Félicitations et regards admiratifs
Comment expliquer ce phénomène? «Lorsqu’une personne parle de ses objectifs avec son cercle social, son subconscient en vient à les considérer comme une réalité», dit Peter Gollwitzer. Autrement dit, parler de ses projets donne l’illusion d’être dans l’action. Cette confusion est imputable pour partie aux félicitations et aux regards admiratifs de notre entourage. Prenons par exemple le cas d’une personne qui annonce à sa famille et à ses amis qu’elle souhaite suivre des études de médecine. Elle récolte aussitôt un tonnerre d’applaudissements qui lui donne ce que les psychologues appellent un «sens prématuré d’accomplissement».
«Tout se passe comme si le fait d’avoir parlé de son idée donnait l’illusion d’avoir fait quelque chose», analyse André Muller dans «La technique du succès» (éditions Diateino). Et puisque nos amis satisfont, à peu de frais, notre besoin naturel de reconnaissance – celui qui annonce qu’il souhaite entamer des études de médecine passe déjà, aux yeux de son entourage, pour un futur médecin – nous éprouvons moins intensément le besoin de devenir ce que nous paraissons.
Le bavardage épuise le dynamisme
A ce phénomène s’ajoute le fait que le bavardage épuise le dynamisme qui doit conduire aux actes. «Lorsque je forme un projet consistant, il s’installe en moi un certain enthousiasme, dit André Muller. Tout se passe comme si je me gonflais de ce projet. Il se crée une sorte de pression. Je me sens comme poussé à faire quelque chose.» Cette pression est bénéfique car elle conduit le sujet à passer à l’action. Parler de ses idées et projets le libère cependant d’une partie de la pression qui l’exhortait à agir. Soulagé, apaisé, vidé de son dynamisme, l’individu qui a perdu son temps en palabres ne fait plus rien.

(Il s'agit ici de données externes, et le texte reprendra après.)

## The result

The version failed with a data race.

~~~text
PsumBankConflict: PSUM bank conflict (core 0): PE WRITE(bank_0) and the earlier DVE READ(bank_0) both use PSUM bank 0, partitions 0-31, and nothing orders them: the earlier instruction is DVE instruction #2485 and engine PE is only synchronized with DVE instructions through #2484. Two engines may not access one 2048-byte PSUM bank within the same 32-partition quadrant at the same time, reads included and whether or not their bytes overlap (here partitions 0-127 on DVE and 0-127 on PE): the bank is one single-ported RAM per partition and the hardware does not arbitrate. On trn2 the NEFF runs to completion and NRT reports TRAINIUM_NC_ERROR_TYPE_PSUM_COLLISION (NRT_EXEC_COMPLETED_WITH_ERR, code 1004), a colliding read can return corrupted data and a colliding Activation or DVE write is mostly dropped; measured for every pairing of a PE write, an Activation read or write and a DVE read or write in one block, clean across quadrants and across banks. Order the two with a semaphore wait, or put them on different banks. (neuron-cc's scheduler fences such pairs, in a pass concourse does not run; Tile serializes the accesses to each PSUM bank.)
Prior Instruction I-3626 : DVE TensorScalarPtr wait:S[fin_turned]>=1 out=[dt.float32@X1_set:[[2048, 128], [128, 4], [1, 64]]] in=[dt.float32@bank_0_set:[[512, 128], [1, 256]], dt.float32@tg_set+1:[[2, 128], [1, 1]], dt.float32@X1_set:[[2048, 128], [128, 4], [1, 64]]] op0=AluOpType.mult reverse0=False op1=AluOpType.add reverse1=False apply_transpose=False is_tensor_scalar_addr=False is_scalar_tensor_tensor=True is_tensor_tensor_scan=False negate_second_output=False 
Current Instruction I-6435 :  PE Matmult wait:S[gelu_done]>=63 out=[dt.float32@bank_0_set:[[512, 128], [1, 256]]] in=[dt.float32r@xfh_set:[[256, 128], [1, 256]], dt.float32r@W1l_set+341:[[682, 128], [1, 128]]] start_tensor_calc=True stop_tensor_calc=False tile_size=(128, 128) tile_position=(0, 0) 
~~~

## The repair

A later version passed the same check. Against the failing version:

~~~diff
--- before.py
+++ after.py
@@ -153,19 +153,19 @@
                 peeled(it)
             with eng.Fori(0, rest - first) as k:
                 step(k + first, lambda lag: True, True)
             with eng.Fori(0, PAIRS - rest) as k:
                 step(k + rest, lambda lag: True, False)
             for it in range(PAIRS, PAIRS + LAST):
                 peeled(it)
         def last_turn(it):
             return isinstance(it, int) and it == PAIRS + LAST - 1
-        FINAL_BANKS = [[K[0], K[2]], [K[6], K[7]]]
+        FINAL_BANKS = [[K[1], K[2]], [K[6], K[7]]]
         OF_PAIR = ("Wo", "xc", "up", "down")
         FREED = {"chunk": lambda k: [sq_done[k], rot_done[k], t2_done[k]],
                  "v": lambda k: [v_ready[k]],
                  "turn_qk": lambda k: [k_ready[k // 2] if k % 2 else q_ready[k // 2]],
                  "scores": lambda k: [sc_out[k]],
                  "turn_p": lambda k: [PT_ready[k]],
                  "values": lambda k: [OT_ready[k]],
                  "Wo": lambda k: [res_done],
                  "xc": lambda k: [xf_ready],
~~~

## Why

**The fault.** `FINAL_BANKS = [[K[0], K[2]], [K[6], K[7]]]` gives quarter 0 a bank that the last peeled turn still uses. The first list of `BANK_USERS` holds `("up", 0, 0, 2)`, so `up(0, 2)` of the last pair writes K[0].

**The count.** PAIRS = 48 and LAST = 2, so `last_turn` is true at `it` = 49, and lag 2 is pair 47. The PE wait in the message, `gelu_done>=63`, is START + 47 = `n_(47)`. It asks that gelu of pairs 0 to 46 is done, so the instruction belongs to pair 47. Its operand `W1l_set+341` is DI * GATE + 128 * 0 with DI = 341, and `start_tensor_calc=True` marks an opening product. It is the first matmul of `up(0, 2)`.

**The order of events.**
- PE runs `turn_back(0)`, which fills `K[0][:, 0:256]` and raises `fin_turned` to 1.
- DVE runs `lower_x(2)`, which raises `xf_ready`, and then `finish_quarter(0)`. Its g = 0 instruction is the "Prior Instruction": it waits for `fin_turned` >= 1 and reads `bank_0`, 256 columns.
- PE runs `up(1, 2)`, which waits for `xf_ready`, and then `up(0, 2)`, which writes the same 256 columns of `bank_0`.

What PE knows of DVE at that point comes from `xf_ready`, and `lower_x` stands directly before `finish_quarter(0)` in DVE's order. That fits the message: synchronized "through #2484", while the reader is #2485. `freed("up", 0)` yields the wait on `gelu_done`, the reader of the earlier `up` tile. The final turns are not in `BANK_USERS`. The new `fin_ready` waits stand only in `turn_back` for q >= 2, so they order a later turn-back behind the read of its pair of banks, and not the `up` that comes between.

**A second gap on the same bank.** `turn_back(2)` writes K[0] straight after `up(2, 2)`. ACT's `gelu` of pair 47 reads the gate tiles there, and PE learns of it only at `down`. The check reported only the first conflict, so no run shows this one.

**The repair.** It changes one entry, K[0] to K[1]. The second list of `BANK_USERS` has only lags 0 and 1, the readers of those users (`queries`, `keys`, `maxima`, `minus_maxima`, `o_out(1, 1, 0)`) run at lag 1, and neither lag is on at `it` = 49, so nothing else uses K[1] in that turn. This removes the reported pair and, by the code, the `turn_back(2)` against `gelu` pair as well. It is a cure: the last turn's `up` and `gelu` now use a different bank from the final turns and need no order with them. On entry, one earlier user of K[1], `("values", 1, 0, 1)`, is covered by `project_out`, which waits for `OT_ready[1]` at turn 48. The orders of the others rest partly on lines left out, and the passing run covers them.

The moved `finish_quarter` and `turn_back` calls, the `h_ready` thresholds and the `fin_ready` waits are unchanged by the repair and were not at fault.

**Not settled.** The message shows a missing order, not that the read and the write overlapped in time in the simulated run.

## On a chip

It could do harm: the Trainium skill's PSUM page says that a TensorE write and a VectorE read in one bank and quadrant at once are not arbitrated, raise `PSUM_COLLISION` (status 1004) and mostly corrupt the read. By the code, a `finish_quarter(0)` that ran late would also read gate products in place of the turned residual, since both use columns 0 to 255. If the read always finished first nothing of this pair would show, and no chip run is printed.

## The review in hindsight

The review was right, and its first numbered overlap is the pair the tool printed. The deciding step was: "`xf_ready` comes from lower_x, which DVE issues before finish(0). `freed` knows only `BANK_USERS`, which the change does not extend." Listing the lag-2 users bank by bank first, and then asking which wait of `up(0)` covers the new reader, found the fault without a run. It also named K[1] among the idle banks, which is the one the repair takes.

Les amis sceptiques nous aident-ils à passer à l’action? «Lorsque autrui ne me fait pas crédit, lorsqu’il n’accepte pas de me laisser paraître, en attendant que je sois, je suis découragé aussi radicalement, répond André Muller. En mettant en doute la réalisation de mon projet, il m’incite à en douter. Or l’homme qui réussit est celui qui ne doute pas et qui ne permet pas aux autres de douter.» Il ajoute que de nombreuses personnes trouvent immédiatement, lorsque quelqu’un envisage de faire un projet qui sort un peu de l’ordinaire, trente-six bonnes raisons de ne pas bouger.
Complexes d’infériorité
Ses propos font écho à ceux de Napoléon Hill. «Des milliers d’hommes et de femmes traînent toute leur vie des complexes d’infériorité parce qu’une personne bien intentionnée, mais étroite d’esprit, a détruit leur confiance en eux par ses opinions et ses moqueries.» Autrement dit et comme le relève avec justesse Henri Michaux, celui qui parle de lion à un passereau s’entend répondre «tchipp». Par conséquent, «n’écoutez pas ceux qui n’ont jamais investi ou qui ne sont jamais passés à l’action, conseille Napoléon Hill. En plus de vous décourager ils vous pousseront à… ne rien faire! Vous avez un cerveau et un esprit qui vous sont propres. Utilisez-les et sachez prendre seul vos décisions.»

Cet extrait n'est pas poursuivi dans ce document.